‘The fragrant harbour’, I wondered as I craned my neck, searching for a glimpse of the sky in the midst of towering skyscrapers. Moments earlier, a smartphone search on why Hong Kong was named so had revealed that ‘Hong Kong’ was derived from two Chinese characters, ‘Heung’ and ‘Gong’ meaning ‘fragrant harbour’.
The harbour was known for its export of incense sticks (made from the native Agarwood tree) to places as far away as the Arabian Peninsula. Today, fragrance has given way to finance. Hong Kong is now the third most important financial centre in the world after New York and London.

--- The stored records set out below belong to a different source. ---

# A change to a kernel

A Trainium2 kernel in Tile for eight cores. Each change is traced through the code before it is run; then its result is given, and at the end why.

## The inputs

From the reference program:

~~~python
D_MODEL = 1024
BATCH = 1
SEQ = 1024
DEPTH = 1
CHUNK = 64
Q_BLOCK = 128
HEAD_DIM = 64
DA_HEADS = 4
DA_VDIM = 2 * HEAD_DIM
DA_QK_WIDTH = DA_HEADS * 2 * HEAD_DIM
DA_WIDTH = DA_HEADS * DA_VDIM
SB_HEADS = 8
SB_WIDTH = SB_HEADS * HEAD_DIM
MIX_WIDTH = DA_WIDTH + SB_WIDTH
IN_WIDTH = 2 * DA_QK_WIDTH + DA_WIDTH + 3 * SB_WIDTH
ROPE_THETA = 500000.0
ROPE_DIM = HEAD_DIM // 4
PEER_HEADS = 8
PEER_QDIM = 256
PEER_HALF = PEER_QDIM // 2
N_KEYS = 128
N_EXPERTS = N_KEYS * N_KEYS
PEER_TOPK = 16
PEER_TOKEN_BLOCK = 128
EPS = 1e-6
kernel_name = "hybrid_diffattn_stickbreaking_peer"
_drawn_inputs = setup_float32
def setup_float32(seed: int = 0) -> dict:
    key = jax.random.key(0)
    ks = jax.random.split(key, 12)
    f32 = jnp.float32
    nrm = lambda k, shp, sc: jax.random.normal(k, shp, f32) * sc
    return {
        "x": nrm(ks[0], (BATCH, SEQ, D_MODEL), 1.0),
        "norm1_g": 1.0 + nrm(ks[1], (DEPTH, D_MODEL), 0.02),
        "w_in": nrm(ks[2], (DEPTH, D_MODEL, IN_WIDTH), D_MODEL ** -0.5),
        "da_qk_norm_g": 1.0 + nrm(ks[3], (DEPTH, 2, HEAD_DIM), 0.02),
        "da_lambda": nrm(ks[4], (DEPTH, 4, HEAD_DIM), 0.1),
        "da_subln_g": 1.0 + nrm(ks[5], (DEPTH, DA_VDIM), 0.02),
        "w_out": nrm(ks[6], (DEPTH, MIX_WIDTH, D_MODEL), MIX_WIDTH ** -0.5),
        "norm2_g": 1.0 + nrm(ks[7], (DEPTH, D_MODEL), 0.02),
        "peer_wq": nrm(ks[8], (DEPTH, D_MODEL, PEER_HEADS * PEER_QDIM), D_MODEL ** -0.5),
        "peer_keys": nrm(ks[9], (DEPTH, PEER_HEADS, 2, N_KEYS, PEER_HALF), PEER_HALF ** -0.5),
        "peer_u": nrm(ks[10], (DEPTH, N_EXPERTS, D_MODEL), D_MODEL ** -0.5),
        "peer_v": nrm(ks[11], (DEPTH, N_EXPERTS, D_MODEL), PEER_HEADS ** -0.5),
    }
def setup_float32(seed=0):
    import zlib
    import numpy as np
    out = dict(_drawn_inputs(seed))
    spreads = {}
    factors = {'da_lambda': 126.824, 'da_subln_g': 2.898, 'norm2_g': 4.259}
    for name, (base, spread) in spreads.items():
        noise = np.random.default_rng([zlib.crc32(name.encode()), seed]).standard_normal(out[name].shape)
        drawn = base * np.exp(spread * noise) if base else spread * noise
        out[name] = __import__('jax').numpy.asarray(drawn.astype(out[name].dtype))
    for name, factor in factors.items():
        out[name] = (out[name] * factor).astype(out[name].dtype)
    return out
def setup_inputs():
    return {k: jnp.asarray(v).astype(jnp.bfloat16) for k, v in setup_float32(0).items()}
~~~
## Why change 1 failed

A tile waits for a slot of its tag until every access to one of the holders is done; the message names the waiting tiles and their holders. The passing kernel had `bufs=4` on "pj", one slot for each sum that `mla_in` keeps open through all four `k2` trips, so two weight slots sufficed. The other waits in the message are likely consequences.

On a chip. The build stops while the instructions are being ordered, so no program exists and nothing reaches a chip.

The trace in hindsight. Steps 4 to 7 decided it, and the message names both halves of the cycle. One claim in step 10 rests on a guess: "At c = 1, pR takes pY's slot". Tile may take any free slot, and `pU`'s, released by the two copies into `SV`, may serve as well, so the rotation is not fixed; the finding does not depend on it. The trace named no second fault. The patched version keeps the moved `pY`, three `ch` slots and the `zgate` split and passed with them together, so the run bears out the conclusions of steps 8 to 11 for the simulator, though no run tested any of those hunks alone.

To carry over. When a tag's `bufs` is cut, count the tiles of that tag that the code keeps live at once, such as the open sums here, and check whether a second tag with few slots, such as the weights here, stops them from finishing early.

And here’s how my days in the city were spent.
All packed up
Wanting to experience the local culture, I decided to set up base in Kowloon instead of the more popular mainland. Home to many street markets and neighbourhood eateries, Kowloon is far more congested, and has a lot more character.
While I had heard many a version of how cramped houses in Hong Kong were, I was still taken aback when I entered the flat I had booked. Nothing had really prepared me for a bathroom with only as much space as to accommodate a shower head almost over the water closet!
In a kaleidoscope
Walking through the streets of Kowloon at night felt like I had entered a kaleidoscope. Bright neon signs overhead, on building facades, and on shop boards come alive at dusk in flickering streams of reds, blues, greens, yellows… almost all colours.
Like a Lilliputian
Buildings in Hong Kong are tall… so tall that more people in Hong Kong live or work above the fourteenth floor than anywhere else on earth. The towers seem to occupy every inch of land and sky, their gleaming glass exteriors reflecting each other and the buzz of the life beneath. If someone had told me I was no more than six inches in height, I would have believed it.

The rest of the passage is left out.